Crude Oil Inventories Go Up—Oil Prices Continue to Drop

For another day, oil prices in the U.S. slipped Wednesday on news from the federal government that crude supplies rose by 5 million barrels for the week ended March 9.

April contracts for West Texas Intermediate crude slipped 4 cents or 0.07% and settled at $60.92 per barrel.

Brent crude on London’s ICE Exchange rose 0.25 or 0.39% and May contracts settled for the day at $64.89 per barrel.

Gas prices on the New York Mercantile Exchange increased .01 or 0.33% and settled at $2.74.

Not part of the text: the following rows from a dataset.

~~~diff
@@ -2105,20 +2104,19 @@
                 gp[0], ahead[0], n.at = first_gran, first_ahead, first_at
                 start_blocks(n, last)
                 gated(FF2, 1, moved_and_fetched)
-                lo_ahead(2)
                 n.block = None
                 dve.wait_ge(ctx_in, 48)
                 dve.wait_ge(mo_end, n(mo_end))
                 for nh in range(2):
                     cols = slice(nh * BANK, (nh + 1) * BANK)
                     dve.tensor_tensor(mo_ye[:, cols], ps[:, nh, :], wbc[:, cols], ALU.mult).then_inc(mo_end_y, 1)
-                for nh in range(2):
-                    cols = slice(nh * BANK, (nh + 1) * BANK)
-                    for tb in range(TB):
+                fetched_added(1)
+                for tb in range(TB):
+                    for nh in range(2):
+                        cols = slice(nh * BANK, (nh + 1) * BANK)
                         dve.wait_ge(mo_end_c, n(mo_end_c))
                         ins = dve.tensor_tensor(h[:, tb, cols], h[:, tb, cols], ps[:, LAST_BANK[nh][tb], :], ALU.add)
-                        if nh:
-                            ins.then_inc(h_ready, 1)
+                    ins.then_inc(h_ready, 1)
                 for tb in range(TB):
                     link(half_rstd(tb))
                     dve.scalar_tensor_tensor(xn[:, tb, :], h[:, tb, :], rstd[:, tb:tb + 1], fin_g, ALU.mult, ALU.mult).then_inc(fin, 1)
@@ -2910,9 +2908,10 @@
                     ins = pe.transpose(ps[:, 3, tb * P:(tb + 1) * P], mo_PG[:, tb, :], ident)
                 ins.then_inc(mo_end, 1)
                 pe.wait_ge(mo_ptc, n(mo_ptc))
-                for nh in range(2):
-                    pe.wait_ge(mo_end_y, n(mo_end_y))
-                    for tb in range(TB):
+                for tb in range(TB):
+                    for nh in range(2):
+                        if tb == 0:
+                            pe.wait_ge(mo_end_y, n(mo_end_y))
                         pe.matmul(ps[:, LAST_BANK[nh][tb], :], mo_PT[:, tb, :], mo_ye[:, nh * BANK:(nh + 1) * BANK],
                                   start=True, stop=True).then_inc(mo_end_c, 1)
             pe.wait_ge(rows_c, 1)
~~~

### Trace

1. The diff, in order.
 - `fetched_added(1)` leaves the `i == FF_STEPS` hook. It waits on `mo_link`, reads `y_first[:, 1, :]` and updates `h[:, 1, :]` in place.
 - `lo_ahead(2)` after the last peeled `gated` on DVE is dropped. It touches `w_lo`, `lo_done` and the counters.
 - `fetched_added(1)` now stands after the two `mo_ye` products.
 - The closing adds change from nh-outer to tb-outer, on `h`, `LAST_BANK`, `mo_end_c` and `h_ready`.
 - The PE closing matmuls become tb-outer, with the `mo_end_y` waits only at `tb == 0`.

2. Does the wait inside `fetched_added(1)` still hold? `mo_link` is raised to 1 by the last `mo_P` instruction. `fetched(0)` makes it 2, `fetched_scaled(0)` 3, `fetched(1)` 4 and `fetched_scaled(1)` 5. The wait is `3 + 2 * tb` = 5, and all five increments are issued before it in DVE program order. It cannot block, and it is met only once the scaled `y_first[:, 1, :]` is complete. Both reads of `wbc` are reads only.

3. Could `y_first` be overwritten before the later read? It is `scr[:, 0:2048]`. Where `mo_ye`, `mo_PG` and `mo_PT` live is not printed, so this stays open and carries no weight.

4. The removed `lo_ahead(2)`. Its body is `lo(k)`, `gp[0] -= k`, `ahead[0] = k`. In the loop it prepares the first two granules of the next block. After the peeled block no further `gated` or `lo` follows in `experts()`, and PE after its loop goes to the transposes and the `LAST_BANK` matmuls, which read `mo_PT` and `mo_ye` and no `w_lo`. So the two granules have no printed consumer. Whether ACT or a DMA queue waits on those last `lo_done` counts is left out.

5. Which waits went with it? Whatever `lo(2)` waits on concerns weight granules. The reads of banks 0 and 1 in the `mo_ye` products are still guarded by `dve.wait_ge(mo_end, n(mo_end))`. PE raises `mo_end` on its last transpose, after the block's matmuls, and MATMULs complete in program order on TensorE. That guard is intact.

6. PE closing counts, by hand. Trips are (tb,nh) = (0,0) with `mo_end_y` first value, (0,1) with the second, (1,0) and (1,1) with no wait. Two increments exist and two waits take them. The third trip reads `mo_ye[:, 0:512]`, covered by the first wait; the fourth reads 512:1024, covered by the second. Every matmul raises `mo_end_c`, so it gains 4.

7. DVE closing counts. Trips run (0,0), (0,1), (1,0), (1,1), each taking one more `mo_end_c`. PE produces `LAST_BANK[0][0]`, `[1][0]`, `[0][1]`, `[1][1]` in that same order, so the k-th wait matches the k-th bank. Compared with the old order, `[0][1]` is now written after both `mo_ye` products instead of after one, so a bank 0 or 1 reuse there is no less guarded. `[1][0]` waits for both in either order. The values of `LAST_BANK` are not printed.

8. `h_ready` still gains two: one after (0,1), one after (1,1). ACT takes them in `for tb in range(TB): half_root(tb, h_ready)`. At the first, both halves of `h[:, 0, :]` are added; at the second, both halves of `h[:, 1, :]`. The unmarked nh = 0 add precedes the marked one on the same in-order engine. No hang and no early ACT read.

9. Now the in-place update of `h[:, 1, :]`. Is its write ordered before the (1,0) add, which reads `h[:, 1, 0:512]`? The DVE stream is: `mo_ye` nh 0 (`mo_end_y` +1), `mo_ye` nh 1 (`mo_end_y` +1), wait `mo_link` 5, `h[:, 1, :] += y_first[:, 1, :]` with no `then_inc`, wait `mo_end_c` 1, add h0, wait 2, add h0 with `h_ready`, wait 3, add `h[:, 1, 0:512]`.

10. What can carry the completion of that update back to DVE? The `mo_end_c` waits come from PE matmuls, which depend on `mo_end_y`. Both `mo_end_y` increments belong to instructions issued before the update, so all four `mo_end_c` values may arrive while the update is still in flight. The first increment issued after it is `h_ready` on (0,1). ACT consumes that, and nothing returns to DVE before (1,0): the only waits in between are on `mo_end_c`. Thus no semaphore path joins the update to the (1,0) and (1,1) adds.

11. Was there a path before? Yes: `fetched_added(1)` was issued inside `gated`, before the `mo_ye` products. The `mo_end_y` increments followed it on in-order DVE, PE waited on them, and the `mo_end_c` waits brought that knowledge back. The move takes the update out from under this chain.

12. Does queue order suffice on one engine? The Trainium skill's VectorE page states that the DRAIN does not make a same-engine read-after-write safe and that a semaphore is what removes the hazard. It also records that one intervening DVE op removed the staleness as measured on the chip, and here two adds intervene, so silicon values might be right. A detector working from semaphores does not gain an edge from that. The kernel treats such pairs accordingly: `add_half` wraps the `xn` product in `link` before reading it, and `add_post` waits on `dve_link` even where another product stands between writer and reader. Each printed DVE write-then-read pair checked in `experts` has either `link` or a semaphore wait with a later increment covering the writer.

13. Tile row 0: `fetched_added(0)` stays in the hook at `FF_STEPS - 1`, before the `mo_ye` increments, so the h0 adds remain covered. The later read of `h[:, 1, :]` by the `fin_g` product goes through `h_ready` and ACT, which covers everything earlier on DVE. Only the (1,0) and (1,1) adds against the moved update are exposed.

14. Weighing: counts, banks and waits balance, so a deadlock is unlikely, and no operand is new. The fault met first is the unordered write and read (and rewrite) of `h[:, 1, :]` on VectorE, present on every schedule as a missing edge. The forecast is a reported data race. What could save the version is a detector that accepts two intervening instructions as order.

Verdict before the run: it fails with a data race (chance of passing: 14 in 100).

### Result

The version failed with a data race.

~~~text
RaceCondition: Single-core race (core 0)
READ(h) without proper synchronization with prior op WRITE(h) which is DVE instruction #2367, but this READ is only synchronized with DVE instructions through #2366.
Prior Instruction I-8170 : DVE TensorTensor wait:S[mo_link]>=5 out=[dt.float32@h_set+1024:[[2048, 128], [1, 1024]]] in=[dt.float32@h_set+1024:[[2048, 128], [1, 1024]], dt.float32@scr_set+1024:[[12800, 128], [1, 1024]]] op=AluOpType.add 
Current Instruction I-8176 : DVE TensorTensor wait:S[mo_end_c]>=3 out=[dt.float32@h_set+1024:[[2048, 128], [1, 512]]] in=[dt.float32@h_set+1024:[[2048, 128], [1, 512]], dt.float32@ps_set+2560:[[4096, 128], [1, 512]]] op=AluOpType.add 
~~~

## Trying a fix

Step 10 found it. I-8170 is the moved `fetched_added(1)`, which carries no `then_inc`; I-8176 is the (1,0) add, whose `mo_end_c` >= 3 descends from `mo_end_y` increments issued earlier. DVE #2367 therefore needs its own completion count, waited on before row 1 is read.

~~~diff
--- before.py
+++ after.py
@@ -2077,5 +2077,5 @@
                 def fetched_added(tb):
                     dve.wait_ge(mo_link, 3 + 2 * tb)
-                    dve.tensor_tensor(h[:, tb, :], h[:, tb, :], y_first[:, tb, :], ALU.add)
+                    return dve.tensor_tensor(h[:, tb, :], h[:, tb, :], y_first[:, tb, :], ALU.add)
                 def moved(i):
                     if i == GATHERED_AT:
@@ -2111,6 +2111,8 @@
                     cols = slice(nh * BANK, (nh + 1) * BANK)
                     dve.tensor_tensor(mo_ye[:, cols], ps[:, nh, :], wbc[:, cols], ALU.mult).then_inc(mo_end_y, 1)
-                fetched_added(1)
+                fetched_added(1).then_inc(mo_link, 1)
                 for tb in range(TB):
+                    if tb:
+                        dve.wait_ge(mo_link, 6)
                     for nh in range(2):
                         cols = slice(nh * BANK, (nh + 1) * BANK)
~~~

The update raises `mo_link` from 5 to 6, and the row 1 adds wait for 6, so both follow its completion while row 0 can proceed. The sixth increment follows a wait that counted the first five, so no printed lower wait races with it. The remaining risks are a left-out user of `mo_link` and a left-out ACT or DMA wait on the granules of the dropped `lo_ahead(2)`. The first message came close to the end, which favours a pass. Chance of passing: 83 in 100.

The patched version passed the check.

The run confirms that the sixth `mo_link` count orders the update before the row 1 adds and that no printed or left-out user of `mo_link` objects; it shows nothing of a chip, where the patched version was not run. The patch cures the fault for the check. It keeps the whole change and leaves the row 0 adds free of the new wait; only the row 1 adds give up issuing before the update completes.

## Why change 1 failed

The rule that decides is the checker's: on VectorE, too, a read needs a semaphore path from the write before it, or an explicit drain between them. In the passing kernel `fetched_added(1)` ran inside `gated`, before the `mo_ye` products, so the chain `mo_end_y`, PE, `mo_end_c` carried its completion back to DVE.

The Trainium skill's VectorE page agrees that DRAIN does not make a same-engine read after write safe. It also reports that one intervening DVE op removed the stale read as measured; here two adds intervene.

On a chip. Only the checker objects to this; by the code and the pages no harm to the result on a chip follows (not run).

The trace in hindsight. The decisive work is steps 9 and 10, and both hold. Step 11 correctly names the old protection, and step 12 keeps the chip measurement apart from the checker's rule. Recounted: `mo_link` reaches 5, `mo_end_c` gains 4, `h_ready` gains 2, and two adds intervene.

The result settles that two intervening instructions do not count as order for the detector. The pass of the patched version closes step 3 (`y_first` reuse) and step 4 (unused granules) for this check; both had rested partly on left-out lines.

But the growing crude supplies caused the slight fall in oil prices. Inventories rose by 5 million barrels in the week to March 9, compared with the analysts’ expectations for an increase of 2 million barrels.

Production rose as well, with U.S. output hitting 10.38 million barrels a day, a new weekly record; all-time daily output measured on a monthly basis broke a 47-year record in November.

Crude stocks at the Cushing, Oklahoma, delivery hub rose by 338,000 barrels, EIA said. That’s the first increase in stocks at the storage hub in 12 weeks, but overall inventory levels remain low at that location.

Further, gasoline stockpiles dropped 6.3 million barrels for the week, according to the U.S. Energy Information Administration. The EIA said demand for gasoline reached a 7-month high in the country.